== Task prompt ==
Give back exactly the lines that run from the beginning of the entries to the line containing "# ... lines 34 to 37 left out", both included, and nothing else.

Provided records Start Marker

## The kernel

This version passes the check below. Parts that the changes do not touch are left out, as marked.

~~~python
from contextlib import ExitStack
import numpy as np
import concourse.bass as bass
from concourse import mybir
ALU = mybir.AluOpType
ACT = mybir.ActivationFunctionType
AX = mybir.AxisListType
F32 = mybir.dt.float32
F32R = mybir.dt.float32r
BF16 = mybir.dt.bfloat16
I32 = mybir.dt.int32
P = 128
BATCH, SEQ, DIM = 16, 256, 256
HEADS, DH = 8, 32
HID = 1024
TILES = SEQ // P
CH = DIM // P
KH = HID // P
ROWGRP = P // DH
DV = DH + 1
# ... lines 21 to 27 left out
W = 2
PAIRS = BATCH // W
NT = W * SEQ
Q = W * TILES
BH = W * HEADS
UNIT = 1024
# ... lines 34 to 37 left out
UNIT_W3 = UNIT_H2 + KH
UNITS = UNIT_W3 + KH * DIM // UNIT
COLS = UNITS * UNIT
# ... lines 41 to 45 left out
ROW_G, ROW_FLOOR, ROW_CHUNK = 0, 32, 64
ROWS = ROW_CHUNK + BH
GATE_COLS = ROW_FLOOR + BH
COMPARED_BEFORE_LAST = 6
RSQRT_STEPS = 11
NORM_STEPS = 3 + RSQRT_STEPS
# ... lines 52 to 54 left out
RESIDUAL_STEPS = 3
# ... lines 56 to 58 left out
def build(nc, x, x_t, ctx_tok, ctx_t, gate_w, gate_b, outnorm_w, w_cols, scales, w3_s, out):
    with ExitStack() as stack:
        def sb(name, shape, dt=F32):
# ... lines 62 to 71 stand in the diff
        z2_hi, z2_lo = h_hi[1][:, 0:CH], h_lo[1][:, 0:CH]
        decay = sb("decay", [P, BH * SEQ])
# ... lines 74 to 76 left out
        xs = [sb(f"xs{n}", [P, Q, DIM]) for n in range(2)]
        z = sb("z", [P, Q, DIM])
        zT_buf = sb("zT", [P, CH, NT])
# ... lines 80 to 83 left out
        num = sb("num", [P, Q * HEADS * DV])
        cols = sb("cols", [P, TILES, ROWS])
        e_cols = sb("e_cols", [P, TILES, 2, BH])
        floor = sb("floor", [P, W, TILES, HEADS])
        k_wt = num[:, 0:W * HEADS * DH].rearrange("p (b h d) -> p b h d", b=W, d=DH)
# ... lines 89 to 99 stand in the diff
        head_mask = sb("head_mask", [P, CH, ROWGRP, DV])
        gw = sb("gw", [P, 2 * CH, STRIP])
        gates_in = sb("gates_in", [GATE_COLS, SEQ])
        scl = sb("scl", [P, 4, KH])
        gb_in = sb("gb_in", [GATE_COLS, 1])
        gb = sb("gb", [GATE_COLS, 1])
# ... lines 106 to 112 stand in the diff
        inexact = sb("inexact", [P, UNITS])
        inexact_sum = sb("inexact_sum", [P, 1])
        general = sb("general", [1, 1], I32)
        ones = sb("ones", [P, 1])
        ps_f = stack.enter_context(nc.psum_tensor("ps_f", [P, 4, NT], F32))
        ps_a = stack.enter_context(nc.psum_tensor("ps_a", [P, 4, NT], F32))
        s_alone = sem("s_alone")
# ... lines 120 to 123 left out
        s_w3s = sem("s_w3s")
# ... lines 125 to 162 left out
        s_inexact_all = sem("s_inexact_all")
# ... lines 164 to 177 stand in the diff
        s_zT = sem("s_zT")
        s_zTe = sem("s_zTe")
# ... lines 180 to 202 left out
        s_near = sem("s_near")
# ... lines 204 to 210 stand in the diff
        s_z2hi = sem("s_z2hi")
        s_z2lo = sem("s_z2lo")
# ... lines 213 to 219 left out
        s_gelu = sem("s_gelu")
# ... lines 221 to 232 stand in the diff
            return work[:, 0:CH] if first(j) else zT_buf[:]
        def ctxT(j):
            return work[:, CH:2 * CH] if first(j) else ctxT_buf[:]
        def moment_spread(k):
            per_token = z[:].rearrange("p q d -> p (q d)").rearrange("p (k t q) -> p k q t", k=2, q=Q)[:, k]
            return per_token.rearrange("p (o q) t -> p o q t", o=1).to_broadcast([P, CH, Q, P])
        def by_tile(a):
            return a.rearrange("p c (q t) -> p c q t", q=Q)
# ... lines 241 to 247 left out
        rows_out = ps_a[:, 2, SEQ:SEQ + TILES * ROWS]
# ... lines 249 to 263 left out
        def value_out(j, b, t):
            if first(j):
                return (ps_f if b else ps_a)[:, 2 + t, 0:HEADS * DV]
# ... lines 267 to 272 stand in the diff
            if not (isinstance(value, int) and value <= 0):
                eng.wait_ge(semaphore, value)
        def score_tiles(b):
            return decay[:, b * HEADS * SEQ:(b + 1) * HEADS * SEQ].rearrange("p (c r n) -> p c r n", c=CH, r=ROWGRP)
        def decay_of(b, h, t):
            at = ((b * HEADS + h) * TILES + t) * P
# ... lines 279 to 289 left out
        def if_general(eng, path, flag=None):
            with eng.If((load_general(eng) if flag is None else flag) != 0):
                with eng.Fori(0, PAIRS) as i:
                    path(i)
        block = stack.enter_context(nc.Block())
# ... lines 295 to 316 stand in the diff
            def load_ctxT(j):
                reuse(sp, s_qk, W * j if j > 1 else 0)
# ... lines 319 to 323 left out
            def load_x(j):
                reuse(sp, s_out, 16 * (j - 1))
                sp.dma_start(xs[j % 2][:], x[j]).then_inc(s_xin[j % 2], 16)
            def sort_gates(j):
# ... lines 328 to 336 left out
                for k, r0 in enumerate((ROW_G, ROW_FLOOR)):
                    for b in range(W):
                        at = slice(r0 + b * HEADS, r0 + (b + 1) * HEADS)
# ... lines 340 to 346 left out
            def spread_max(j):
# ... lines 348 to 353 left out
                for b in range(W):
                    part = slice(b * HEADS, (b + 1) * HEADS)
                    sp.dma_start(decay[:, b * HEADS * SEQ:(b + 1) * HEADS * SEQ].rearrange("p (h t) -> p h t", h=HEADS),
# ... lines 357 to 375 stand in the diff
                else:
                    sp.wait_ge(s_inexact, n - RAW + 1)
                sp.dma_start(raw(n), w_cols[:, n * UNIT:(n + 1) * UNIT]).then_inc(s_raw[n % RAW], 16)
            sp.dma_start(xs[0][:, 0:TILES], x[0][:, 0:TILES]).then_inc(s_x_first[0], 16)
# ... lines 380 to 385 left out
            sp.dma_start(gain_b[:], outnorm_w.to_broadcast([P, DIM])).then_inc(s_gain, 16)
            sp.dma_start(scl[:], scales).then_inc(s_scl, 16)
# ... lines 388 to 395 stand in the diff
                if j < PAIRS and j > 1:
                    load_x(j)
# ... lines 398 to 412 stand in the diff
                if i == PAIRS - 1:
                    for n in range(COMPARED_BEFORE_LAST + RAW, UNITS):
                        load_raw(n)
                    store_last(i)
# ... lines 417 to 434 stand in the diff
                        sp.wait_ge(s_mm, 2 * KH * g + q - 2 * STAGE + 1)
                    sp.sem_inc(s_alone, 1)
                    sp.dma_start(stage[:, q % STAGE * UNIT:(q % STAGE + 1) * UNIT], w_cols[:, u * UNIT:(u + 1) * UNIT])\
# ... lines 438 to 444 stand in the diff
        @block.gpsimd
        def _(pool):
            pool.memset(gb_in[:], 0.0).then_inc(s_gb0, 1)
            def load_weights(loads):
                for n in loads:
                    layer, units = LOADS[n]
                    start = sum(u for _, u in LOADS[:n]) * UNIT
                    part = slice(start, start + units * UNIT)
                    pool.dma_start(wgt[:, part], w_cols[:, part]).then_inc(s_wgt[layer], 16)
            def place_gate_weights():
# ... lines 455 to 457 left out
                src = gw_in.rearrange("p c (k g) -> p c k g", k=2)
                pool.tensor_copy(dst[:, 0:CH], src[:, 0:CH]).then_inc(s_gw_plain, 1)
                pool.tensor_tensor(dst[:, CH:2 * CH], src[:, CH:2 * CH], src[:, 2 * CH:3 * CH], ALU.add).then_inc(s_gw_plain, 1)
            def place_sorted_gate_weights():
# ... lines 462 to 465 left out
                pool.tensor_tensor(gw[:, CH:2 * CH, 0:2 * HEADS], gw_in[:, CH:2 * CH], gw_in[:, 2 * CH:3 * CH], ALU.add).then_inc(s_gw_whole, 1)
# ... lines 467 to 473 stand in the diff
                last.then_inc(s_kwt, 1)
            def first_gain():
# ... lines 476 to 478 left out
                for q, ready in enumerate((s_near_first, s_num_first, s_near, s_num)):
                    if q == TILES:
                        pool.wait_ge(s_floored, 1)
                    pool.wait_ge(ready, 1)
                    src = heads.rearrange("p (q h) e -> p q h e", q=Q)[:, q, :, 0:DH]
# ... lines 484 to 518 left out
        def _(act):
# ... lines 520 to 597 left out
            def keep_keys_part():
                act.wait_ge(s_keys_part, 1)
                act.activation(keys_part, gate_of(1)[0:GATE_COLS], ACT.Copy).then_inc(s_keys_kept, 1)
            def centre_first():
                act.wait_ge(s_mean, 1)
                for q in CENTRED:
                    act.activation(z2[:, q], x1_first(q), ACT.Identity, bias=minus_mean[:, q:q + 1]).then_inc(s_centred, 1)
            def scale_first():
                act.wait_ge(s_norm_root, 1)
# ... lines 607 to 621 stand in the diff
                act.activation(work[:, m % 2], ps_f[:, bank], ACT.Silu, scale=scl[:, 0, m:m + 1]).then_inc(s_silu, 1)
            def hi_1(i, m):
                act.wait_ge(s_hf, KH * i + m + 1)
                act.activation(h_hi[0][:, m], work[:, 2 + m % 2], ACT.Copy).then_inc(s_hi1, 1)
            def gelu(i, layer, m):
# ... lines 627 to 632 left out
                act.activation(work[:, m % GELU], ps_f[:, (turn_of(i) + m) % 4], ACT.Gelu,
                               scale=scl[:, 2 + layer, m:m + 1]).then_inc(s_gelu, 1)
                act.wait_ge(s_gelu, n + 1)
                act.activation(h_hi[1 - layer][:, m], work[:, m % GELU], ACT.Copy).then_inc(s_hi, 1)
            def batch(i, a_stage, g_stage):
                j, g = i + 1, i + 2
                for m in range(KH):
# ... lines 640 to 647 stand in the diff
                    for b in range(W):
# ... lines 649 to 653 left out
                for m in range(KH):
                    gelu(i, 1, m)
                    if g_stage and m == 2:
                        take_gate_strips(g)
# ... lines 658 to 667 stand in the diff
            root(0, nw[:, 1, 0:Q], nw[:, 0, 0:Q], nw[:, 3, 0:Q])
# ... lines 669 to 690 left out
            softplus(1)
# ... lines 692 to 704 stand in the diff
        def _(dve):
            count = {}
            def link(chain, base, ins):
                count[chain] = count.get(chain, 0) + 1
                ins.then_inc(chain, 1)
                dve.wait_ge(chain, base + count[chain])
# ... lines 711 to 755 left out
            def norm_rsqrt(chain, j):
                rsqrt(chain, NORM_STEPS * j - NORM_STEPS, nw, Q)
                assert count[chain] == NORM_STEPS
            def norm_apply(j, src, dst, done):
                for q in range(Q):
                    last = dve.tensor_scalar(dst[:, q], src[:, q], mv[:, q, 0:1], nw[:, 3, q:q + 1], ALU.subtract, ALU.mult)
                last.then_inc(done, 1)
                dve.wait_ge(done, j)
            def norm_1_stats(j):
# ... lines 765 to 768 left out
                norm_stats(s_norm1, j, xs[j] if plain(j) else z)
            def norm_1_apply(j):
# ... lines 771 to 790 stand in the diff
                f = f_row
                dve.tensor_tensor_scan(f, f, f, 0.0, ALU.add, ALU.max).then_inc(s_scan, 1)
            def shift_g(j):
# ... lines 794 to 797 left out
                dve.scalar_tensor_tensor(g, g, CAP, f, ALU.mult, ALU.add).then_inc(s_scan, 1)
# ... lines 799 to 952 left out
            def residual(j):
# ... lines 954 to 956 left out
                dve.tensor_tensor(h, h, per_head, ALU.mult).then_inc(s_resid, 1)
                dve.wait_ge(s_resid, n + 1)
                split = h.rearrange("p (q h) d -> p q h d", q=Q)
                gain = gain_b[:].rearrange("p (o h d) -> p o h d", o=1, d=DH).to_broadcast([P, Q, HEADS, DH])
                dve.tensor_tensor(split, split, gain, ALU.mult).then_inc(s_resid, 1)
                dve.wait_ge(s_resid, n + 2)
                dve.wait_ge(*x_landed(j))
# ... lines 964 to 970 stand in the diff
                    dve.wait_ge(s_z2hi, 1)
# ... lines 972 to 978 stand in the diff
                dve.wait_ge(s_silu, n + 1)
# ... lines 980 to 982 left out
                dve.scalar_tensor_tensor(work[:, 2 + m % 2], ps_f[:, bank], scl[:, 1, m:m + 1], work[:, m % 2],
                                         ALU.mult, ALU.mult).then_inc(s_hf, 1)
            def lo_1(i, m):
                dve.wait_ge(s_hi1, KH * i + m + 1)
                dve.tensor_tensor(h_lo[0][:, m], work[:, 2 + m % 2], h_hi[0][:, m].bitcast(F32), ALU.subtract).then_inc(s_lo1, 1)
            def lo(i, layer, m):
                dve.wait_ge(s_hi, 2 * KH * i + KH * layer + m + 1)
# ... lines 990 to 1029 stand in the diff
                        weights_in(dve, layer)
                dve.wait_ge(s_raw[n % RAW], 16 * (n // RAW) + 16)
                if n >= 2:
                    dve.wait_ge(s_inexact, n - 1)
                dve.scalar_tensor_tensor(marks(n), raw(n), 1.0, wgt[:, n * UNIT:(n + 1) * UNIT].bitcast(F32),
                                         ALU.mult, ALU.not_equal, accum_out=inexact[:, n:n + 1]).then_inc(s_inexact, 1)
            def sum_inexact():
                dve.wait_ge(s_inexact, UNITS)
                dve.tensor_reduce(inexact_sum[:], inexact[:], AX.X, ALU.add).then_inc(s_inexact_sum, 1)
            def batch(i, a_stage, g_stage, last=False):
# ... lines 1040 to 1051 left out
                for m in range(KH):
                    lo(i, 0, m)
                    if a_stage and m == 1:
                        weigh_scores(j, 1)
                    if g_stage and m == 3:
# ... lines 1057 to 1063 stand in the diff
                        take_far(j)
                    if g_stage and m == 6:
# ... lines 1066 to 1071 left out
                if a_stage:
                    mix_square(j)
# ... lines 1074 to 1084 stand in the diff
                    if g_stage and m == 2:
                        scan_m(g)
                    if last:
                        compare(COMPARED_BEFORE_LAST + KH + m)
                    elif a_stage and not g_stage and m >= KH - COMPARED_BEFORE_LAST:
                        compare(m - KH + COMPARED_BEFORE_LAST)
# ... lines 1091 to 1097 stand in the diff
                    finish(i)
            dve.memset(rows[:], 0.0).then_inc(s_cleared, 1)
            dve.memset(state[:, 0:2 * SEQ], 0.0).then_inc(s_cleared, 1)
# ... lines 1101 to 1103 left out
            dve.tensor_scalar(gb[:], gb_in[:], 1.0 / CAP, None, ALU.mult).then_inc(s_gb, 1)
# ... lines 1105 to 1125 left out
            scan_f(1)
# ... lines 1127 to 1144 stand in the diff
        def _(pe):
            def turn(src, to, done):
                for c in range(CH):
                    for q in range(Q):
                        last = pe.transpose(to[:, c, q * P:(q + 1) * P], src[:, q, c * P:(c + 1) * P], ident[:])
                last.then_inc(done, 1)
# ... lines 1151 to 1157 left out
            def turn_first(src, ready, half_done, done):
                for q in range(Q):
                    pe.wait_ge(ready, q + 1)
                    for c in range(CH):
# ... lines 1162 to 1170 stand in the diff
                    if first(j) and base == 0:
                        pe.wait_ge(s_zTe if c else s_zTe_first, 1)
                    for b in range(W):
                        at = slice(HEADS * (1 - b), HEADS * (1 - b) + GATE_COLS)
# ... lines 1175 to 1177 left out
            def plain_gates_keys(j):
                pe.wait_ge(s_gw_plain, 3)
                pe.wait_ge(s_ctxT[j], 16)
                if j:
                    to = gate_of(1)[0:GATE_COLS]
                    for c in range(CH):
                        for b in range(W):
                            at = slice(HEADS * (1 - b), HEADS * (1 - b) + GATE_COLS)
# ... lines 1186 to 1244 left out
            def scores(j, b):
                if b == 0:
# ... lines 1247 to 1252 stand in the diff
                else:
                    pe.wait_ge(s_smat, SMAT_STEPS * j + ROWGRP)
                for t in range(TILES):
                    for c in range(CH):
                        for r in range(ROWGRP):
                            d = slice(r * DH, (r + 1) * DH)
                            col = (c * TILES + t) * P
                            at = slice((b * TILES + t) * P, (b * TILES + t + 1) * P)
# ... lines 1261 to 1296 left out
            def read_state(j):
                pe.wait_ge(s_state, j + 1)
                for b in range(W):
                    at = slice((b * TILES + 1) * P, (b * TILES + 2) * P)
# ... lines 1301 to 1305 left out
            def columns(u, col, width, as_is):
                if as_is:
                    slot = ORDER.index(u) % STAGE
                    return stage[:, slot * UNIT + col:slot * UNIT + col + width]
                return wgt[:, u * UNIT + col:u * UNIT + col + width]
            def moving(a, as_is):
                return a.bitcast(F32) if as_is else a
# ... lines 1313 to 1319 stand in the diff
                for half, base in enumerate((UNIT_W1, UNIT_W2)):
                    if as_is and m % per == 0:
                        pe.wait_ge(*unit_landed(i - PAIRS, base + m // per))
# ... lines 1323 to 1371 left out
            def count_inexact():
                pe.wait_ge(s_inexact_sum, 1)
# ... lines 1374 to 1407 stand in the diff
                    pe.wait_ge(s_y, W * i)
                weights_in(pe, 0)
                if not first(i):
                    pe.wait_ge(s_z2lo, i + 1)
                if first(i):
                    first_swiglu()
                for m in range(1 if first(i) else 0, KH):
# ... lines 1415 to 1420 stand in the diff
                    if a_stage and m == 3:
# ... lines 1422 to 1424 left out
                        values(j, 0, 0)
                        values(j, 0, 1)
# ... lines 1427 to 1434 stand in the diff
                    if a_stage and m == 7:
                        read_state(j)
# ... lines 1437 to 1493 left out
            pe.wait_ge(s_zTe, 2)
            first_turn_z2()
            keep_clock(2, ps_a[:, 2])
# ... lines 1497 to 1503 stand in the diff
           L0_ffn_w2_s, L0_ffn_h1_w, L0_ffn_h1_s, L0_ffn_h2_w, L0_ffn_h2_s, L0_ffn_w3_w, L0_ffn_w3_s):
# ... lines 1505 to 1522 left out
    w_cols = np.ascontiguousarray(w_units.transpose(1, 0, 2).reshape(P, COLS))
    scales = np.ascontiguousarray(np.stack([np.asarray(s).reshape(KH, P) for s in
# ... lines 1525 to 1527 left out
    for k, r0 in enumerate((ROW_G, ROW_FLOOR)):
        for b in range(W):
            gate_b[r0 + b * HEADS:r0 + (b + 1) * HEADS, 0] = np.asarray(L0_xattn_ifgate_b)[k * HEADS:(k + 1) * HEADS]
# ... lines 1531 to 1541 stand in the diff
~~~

Provided records End Marker

== Worked solution ==
## The kernel

This version passes the check below. Parts that the changes do not touch are left out, as marked.

~~~python
from contextlib import ExitStack
import numpy as np
import concourse.bass as bass
from concourse import mybir
ALU = mybir.AluOpType
ACT = mybir.ActivationFunctionType
AX = mybir.AxisListType
F32 = mybir.dt.float32
F32R = mybir.dt.float32r
BF16 = mybir.dt.bfloat16
I32 = mybir.dt.int32
P = 128
BATCH, SEQ, DIM = 16, 256, 256
HEADS, DH = 8, 32
HID = 1024
TILES = SEQ // P
CH = DIM // P
KH = HID // P
ROWGRP = P // DH
DV = DH + 1
# ... lines 21 to 27 left out
W = 2
PAIRS = BATCH // W
NT = W * SEQ
Q = W * TILES
BH = W * HEADS
UNIT = 1024
# ... lines 34 to 37 left out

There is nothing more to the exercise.